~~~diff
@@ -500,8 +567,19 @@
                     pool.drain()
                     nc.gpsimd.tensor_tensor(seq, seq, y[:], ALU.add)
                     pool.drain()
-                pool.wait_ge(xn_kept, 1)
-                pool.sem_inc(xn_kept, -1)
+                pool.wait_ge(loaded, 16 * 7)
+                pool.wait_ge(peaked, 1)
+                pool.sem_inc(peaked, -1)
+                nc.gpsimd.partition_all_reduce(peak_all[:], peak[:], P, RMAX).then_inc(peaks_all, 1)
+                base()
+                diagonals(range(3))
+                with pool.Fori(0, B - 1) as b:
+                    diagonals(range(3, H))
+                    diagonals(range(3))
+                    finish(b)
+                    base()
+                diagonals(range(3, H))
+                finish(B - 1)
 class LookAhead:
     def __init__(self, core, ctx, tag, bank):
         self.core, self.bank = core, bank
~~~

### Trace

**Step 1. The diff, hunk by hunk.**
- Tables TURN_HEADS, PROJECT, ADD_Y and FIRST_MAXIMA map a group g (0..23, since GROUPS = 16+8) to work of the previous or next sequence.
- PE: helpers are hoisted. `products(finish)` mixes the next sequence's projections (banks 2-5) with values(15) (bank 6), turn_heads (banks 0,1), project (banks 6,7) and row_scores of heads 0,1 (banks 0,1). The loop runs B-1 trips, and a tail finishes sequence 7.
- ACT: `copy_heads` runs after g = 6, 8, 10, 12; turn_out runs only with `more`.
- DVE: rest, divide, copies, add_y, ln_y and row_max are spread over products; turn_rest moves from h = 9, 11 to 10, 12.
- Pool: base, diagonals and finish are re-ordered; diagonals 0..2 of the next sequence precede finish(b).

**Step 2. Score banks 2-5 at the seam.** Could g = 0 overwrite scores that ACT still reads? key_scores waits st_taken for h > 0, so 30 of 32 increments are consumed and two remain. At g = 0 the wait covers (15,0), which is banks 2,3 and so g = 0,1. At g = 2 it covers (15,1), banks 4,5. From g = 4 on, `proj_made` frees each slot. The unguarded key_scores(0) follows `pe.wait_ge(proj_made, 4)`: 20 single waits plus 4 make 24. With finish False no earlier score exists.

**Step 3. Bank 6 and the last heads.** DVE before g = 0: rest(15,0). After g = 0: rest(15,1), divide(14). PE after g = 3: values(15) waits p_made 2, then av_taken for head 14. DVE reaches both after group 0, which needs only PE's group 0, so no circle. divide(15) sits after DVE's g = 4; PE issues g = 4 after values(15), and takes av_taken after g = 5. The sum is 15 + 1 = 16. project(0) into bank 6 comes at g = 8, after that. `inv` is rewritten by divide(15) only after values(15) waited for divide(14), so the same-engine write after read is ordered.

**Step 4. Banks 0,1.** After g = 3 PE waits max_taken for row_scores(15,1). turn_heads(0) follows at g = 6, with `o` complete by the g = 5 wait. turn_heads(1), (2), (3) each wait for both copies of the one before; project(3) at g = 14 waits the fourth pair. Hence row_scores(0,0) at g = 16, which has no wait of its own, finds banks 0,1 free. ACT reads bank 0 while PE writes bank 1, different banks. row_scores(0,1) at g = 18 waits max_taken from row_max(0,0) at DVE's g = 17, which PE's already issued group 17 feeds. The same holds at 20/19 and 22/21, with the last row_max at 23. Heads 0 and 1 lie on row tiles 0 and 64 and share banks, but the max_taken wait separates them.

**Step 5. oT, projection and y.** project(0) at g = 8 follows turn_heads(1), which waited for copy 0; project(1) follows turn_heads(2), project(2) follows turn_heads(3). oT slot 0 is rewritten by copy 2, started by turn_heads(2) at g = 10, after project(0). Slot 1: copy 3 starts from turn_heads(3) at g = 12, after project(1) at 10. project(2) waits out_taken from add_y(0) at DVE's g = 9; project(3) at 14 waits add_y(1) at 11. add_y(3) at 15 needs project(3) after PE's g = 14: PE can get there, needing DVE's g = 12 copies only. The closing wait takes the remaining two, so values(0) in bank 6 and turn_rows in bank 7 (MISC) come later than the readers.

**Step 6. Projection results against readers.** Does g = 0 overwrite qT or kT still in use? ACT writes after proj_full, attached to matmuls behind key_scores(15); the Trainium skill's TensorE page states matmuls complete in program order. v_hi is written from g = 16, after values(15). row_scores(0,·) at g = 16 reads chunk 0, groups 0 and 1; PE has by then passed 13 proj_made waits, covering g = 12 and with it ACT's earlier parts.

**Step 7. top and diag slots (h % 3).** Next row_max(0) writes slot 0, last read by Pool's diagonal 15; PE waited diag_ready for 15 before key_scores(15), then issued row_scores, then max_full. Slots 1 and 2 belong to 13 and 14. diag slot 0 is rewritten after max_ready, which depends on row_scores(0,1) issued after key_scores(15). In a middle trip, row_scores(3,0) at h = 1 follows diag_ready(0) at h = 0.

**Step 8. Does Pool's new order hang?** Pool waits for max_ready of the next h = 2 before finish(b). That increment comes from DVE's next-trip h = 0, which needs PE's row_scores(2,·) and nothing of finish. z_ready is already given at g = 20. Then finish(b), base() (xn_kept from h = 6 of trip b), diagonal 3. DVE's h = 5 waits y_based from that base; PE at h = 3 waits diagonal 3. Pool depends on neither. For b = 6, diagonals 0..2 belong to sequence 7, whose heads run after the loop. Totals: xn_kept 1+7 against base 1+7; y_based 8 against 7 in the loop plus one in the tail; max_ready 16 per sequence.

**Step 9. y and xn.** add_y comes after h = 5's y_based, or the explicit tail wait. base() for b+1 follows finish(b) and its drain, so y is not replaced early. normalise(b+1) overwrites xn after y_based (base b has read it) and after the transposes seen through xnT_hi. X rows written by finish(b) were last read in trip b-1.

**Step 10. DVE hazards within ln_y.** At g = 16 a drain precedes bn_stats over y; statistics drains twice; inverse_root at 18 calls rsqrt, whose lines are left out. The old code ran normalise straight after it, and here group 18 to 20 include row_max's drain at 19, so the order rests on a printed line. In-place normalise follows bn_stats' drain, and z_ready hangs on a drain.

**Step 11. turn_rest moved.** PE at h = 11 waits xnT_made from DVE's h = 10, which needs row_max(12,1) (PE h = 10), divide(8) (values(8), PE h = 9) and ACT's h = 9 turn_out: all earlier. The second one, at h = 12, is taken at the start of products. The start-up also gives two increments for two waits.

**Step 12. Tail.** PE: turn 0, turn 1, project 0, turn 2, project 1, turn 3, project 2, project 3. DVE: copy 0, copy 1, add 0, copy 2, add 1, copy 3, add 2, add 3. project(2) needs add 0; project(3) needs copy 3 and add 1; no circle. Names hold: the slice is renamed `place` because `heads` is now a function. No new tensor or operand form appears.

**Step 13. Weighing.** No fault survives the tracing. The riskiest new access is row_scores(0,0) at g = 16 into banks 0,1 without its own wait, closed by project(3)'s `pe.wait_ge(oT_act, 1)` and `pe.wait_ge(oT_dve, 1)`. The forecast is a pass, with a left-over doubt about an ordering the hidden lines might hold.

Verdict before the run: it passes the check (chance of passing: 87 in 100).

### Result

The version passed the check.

• • • • • • •

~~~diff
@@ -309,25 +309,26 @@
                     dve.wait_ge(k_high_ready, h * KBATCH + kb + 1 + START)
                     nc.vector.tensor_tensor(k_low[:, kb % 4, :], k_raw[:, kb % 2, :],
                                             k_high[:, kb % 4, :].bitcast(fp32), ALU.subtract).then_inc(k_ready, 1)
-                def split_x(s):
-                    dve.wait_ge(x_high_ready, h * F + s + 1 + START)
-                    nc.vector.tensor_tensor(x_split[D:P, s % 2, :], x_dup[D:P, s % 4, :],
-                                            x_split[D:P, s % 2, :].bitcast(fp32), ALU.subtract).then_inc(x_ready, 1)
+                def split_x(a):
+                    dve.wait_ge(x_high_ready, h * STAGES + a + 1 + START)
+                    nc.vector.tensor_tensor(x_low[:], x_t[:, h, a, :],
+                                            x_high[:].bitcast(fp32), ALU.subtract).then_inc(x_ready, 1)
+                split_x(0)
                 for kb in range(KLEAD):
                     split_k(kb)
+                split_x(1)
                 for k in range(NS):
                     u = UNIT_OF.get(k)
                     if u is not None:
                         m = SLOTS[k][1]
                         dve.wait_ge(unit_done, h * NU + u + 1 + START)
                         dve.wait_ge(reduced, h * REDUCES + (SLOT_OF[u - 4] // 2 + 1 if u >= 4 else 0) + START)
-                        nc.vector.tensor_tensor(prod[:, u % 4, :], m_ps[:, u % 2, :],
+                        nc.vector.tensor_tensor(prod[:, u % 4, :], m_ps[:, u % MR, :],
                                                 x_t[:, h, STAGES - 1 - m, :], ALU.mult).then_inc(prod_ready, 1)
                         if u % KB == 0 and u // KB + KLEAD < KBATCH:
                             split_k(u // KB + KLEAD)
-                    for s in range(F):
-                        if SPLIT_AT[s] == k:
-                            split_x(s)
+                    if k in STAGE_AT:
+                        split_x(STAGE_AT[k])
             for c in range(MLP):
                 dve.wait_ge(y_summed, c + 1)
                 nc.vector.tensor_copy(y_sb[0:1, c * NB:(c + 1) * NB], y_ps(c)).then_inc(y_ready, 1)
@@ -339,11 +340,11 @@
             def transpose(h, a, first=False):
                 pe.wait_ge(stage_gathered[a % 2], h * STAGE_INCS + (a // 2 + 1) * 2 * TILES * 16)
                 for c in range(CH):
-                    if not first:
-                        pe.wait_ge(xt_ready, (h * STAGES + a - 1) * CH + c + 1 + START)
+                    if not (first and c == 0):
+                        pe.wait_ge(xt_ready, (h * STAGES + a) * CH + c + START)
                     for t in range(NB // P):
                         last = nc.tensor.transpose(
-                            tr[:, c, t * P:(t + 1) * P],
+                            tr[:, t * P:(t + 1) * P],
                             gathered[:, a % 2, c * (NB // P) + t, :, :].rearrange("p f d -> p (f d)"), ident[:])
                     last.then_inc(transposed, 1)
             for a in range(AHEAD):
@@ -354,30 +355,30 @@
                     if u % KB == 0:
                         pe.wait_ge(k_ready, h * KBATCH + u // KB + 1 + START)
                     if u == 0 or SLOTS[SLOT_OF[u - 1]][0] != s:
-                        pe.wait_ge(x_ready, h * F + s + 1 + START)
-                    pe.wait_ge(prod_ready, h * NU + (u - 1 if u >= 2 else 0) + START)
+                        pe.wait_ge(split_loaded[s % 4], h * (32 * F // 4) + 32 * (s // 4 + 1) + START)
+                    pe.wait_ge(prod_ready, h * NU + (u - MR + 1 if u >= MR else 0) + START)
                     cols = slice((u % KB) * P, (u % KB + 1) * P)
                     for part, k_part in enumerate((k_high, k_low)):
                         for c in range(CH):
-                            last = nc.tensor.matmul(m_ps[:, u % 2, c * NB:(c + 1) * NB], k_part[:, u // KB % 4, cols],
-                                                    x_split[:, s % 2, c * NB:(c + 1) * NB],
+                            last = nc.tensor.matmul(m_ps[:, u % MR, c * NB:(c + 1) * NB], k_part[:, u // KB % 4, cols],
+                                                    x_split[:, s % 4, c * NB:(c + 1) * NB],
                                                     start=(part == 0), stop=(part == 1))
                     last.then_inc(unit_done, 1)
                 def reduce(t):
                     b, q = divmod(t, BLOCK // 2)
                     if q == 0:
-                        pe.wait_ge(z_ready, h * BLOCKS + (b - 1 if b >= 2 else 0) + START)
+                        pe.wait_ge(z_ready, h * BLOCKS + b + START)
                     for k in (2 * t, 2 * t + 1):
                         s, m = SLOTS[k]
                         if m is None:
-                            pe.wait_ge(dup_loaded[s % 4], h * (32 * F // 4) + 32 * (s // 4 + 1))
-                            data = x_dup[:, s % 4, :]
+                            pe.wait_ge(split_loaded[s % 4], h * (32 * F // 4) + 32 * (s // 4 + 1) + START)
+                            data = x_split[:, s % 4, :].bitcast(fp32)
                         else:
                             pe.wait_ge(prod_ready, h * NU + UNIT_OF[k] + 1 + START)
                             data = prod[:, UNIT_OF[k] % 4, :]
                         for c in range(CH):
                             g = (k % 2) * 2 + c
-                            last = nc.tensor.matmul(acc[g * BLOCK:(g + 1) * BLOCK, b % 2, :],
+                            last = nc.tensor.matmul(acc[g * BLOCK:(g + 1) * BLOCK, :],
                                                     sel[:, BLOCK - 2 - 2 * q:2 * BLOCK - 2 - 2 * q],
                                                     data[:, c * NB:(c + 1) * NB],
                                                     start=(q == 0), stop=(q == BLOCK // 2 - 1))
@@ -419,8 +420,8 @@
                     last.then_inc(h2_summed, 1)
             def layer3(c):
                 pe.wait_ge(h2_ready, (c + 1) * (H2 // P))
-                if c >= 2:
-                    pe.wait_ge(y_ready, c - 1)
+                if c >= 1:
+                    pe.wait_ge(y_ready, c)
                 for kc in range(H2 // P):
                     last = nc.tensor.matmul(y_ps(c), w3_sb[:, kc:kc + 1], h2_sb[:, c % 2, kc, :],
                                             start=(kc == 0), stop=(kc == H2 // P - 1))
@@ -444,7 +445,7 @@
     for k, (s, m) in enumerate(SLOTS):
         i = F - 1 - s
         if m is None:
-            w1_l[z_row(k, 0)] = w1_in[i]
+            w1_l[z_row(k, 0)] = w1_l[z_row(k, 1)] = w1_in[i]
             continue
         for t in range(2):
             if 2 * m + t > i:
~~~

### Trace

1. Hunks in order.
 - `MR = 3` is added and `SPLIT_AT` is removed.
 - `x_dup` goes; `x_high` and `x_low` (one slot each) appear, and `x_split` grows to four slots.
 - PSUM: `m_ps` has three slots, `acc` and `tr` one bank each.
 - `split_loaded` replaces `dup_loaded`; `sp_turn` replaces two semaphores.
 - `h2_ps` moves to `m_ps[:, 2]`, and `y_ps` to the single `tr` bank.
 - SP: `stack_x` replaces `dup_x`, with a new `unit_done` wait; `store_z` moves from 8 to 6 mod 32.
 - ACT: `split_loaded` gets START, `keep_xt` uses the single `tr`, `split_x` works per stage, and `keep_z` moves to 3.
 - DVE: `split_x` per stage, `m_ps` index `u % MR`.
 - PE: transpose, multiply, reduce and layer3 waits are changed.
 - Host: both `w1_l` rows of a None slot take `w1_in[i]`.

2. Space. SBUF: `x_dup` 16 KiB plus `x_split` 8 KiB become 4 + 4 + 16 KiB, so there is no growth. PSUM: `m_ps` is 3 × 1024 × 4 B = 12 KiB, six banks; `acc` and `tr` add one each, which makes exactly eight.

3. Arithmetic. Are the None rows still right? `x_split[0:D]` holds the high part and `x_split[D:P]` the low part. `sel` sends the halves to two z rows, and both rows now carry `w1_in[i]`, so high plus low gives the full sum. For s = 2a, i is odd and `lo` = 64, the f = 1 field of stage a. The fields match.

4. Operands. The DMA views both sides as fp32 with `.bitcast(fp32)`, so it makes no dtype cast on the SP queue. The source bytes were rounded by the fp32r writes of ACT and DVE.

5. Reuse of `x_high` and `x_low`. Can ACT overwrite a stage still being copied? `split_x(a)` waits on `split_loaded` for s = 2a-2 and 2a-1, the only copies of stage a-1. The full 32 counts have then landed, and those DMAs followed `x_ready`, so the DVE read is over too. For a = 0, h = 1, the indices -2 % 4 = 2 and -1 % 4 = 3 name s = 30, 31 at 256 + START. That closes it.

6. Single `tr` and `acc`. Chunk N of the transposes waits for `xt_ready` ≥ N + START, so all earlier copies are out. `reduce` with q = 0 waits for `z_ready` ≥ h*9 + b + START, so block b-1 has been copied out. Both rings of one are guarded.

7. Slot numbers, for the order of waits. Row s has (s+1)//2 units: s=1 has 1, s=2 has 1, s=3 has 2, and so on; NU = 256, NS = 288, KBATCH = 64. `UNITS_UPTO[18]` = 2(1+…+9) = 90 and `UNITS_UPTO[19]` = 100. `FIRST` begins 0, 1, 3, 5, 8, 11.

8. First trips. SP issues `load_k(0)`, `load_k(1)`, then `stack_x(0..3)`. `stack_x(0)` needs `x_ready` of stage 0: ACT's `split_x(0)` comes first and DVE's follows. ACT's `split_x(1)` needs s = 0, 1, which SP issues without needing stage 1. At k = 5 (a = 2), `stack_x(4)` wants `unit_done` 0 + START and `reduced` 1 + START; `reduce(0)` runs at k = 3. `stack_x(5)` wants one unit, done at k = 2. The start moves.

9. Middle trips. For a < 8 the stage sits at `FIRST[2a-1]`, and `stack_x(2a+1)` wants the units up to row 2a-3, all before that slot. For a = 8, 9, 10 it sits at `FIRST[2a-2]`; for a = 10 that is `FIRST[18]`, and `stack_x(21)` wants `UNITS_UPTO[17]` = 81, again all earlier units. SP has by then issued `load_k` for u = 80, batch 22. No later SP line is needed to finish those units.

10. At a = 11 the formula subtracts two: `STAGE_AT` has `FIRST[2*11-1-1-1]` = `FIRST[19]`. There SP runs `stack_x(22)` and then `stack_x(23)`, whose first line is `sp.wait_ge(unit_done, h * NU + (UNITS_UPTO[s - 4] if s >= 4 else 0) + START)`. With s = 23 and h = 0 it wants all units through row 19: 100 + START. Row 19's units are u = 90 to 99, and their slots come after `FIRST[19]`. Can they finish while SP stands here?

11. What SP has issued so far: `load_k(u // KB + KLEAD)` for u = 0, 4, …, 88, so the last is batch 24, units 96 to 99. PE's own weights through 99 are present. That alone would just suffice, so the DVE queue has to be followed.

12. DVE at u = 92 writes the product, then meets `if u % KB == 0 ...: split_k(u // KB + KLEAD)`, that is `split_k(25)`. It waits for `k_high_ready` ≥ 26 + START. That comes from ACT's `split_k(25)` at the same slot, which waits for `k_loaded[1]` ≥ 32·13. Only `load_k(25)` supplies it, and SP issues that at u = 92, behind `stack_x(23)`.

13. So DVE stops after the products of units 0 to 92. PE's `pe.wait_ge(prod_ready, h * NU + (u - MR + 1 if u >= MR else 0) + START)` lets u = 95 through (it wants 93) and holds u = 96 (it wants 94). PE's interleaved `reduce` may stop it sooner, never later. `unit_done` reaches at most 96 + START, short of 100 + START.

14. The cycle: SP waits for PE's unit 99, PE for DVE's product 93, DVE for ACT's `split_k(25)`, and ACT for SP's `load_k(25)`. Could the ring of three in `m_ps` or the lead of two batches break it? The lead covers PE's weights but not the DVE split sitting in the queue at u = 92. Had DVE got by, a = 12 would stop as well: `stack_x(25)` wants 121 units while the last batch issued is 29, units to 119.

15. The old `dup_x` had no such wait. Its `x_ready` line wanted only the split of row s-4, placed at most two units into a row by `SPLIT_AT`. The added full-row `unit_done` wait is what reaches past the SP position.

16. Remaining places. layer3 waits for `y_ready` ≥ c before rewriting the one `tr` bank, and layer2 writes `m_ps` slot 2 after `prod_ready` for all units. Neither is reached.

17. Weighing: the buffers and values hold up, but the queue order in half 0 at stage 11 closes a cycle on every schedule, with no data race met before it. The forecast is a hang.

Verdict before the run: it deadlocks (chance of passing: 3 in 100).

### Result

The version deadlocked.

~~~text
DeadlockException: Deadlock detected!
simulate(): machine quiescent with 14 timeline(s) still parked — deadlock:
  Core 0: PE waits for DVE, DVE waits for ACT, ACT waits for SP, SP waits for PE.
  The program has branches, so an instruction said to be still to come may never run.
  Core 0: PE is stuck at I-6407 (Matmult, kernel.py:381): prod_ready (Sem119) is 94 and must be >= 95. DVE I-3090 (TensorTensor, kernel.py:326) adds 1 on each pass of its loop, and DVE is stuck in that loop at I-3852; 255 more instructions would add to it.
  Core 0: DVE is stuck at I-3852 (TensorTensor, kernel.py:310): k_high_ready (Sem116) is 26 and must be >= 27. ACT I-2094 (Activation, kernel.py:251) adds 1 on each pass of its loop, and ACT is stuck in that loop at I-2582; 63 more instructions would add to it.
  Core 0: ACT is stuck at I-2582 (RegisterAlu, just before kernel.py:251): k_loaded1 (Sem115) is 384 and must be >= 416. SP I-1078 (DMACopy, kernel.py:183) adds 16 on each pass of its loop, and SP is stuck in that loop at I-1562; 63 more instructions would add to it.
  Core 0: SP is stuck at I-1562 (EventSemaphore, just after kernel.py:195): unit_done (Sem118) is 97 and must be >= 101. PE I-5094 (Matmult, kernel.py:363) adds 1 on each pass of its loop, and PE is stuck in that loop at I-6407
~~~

• • • • • • •

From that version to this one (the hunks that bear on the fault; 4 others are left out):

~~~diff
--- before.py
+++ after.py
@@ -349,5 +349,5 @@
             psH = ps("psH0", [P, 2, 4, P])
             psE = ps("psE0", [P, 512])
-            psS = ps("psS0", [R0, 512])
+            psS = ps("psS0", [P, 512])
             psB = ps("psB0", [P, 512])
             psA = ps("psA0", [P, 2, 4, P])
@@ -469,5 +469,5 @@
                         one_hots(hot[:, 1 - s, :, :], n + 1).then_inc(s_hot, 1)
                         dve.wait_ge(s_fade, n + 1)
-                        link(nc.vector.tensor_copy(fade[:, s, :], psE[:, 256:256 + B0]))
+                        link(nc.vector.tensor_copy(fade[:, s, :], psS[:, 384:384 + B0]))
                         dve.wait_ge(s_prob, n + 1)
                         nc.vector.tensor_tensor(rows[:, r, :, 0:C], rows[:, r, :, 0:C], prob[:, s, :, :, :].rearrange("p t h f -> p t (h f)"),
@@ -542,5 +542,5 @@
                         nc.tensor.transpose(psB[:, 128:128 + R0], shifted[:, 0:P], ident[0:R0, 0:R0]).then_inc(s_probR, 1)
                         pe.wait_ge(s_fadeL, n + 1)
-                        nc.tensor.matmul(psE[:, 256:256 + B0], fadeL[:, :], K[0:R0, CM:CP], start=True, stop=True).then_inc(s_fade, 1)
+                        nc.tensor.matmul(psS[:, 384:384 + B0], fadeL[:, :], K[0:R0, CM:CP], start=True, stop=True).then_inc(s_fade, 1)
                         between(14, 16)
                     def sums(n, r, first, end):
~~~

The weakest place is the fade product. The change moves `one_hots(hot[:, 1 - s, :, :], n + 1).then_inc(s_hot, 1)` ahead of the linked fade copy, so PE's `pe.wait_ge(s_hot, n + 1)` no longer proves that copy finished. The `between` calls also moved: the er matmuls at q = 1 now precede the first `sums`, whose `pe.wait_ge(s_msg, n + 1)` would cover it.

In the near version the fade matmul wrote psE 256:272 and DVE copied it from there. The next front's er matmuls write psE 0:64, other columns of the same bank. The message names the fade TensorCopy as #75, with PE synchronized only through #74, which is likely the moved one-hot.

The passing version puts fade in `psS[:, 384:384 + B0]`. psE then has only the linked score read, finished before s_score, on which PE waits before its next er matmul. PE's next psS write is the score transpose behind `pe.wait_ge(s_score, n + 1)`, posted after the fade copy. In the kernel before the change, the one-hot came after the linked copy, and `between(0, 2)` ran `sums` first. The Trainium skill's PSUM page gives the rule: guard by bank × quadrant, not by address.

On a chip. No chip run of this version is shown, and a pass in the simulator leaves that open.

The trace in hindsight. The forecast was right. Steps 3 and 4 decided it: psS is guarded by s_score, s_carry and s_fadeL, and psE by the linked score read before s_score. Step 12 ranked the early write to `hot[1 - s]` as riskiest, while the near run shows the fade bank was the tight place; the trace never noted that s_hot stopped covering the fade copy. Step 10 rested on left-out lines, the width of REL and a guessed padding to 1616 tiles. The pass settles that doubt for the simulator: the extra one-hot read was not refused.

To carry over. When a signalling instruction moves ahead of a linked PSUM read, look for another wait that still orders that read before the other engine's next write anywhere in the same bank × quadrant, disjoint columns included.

• • • • • • •

**THE PROBLEM:** The answer should consist of every line above in which "depends" appears.

**ANSWER SPACE:**
**Step 7. top and diag slots (h % 3).** Next row_max(0) writes slot 0, last read by Pool's diagonal 15; PE waited diag_ready for 15 before key_scores(15), then issued row_scores, then max_full. Slots 1 and 2 belong to 13 and 14. diag slot 0 is rewritten after max_ready, which depends on row_scores(0,1) issued after key_scores(15). In a middle trip, row_scores(3,0) at h = 1 follows diag_ready(0) at h = 0.
**Step 8. Does Pool's new order hang?** Pool waits for max_ready of the next h = 2 before finish(b). That increment comes from DVE's next-trip h = 0, which needs PE's row_scores(2,·) and nothing of finish. z_ready is already given at g = 20. Then finish(b), base() (xn_kept from h = 6 of trip b), diagonal 3. DVE's h = 5 waits y_based from that base; PE at h = 3 waits diagonal 3. Pool depends on neither. For b = 6, diagonals 0..2 belong to sequence 7, whose heads run after the loop. Totals: xn_kept 1+7 against base 1+7; y_based 8 against 7 in the loop plus one in the tail; max_ready 16 per sequence.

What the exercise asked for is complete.